Previous studies from our laboratory have detected telomerase activity in embryos from all stages of early bovine development. However, the regulation of the telomerase subunits remains poorly understood. The objective of this study was to characterize the expression and function of the bovine telomerase reverse transcriptase (bTERT) subunit during bovine pre-implantation embryogenesis. Using RT-PCR and immunofluorescence staining procedures (n = 20 embryos at timed stages of development; r = 3), we demonstrate that mRNA transcripts and protein for bTERT were detected in pre-implantation bovine embryos from 1-cell to the blastocyst stage. The specificity of bTERT PCR products was confirmed by sequencing and exhibited 94% sequence homology to the human hTERT cDNA sequence. In immature oocytes, the bTERT protein was localized within the germinal vesicle and after 18 to 20 h of in vitro maturation, bTERT was observed as doublet foci co-localized with the condensed metaphase II meiotic stage chromosomes. Post-fertilization, the expression of bTERT was observed within the pronuclei.
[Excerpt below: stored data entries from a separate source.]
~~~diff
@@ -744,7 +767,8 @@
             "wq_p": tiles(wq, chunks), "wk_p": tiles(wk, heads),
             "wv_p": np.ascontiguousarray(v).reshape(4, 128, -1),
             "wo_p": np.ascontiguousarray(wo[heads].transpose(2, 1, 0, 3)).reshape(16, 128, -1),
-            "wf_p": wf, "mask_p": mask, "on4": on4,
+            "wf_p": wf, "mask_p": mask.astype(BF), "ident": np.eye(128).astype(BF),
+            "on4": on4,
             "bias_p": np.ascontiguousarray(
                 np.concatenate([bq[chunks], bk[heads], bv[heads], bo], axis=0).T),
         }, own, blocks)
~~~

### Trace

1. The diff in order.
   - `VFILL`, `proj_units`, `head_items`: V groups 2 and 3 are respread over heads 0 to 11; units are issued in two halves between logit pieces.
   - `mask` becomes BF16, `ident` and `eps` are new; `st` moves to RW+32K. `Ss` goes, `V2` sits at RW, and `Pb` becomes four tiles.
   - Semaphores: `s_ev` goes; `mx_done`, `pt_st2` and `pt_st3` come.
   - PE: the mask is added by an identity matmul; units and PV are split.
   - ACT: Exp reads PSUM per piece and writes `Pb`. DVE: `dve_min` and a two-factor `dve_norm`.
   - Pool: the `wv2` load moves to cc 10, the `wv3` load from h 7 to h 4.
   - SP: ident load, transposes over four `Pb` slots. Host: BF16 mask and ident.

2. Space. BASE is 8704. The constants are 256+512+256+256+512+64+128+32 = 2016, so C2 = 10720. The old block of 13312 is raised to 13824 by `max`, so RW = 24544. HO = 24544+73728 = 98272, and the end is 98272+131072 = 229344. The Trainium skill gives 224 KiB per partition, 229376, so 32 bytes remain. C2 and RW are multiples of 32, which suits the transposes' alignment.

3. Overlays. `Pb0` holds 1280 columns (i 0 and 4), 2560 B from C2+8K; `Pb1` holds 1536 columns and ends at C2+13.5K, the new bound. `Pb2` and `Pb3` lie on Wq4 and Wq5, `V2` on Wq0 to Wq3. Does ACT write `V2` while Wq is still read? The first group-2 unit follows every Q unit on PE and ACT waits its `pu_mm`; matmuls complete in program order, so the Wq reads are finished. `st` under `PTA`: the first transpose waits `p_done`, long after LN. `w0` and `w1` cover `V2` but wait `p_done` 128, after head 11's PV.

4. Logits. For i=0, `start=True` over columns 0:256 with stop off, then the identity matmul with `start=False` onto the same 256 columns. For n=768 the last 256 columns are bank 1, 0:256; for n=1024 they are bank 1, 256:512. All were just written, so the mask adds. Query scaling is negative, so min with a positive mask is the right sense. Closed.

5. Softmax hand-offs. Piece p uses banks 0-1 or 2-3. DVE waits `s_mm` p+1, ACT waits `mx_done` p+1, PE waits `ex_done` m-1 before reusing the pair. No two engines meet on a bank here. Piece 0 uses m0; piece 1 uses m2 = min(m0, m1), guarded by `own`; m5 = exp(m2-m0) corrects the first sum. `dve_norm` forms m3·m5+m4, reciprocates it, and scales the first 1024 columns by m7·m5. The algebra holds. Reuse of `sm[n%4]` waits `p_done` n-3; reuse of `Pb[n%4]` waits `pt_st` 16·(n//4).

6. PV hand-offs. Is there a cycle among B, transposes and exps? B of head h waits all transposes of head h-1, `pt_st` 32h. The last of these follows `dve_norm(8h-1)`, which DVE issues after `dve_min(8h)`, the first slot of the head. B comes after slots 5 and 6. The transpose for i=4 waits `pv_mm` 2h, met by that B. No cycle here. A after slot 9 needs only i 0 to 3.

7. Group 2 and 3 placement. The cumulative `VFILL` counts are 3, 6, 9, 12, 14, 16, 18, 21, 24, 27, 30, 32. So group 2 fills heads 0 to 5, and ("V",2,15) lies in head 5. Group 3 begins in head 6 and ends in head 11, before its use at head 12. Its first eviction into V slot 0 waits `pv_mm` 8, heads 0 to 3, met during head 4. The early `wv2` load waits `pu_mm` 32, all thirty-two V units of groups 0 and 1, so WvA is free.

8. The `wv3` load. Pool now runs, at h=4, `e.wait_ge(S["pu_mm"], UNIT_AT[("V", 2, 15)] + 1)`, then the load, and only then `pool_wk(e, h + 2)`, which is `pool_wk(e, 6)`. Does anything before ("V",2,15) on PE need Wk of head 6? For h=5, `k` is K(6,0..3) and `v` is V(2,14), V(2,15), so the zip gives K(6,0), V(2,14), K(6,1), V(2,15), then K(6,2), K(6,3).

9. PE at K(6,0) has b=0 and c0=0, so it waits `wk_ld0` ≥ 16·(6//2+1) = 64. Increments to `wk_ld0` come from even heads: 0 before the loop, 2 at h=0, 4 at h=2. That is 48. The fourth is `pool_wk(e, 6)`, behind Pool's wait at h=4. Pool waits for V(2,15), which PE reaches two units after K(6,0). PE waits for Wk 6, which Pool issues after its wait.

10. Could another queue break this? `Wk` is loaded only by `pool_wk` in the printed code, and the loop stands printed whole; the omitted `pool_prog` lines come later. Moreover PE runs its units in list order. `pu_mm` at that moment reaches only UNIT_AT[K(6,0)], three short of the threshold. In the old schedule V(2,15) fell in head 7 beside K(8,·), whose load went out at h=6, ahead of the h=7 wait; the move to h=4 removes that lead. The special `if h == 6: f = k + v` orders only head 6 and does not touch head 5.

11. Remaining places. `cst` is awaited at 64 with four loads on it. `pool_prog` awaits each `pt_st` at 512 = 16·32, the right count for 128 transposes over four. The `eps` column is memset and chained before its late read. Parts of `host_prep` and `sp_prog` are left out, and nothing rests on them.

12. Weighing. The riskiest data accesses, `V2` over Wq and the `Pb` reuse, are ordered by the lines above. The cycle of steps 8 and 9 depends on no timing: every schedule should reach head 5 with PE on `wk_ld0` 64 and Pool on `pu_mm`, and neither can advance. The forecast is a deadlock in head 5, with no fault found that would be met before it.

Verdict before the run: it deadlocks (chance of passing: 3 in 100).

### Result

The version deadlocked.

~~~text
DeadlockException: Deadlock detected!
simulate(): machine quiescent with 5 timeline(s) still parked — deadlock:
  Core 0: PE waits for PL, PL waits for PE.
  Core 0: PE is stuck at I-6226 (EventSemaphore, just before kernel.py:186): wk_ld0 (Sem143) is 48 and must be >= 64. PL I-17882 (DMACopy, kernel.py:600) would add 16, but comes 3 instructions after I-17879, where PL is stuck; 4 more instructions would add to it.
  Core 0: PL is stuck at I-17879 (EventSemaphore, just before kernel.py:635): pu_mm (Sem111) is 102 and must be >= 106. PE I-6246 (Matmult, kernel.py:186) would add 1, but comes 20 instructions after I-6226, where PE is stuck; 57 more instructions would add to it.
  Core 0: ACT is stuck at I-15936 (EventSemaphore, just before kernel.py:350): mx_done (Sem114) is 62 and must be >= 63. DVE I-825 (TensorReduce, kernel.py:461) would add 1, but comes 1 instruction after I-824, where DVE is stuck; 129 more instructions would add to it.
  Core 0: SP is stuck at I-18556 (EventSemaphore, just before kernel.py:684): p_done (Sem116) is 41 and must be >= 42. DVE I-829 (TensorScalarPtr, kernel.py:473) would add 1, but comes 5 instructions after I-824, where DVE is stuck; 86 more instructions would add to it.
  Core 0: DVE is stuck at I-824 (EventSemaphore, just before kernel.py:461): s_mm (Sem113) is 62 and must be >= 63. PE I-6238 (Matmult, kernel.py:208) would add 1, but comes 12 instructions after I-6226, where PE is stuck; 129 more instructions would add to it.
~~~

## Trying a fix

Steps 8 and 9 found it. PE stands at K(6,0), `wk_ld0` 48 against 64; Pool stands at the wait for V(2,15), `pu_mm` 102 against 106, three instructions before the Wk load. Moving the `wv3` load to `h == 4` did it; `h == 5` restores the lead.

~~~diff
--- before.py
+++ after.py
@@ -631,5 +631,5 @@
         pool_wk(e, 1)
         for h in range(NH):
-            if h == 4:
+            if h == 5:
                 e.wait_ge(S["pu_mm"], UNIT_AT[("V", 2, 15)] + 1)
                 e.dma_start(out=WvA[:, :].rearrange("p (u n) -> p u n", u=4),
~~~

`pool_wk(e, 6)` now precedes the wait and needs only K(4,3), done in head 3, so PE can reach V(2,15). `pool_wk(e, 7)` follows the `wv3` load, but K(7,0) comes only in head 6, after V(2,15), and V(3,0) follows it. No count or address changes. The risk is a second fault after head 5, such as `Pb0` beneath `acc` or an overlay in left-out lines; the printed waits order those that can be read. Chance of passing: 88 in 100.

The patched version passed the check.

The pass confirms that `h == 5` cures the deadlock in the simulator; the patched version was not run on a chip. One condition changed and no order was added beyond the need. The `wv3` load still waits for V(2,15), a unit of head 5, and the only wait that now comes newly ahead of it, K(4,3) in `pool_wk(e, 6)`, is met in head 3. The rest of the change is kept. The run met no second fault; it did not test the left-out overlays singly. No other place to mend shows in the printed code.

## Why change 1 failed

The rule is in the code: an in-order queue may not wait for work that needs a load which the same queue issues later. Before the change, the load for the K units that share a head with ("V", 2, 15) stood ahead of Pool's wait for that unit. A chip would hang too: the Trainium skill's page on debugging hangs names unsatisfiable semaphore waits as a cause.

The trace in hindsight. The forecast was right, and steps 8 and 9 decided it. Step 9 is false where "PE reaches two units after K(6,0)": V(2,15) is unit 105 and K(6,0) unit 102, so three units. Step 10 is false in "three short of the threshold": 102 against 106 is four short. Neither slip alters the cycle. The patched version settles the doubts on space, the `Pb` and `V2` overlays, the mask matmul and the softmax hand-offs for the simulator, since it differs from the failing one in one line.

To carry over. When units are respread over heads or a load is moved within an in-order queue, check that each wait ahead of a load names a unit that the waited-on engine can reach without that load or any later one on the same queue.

Through the initial cleavage stages, the expression of bTERT was variable, with some blastomeres showing punctate staining, whereas others exhibited a more-uniform staining pattern within the cytoplasm. By the 8- to 16-cell stage, the embryos demonstrated a peri-nuclear presence of bTERT. However, while in morulae and blastocysts, bTERT was localized to the nuclei as demonstrated by co-localization with 4′,6-diamidino-2-phenylindole (DAPI) staining. Treatment of zygotes with Telomerase Inhibitor III (telomere mimic that inhibits telomerase activity; Calbiochem, San Diego, CA) significantly induced embryos to permanently arrest in a senescence-like state at the 2- to 4-cell cleavage stage compared with nontreated controls. These arrested embryos showed abnormal nuclear phenotypes (elongated chromosomes, anaphase bridging) and phosphorylated histone γ-H2A.X foci suggesting a critical role(s) of TERT in chromosomal segregation and telomere integrity in early embryos. The translocation of bTERT protein from the cytoplasm to the nucleus in morulae supports the known telomere elongation event, whereas low levels of TERT at the 2- to 4-cell stage are associated with the previously documented state of permanent embryo arrest. Future studies would be directed toward understanding the relationship between TERT expression, telomere dysfunction, and permanent embryo arrest.

Operating grants from the Canadian Institutes of Health Research (CIHR) to D.H.B. and W.A.K. supported this research.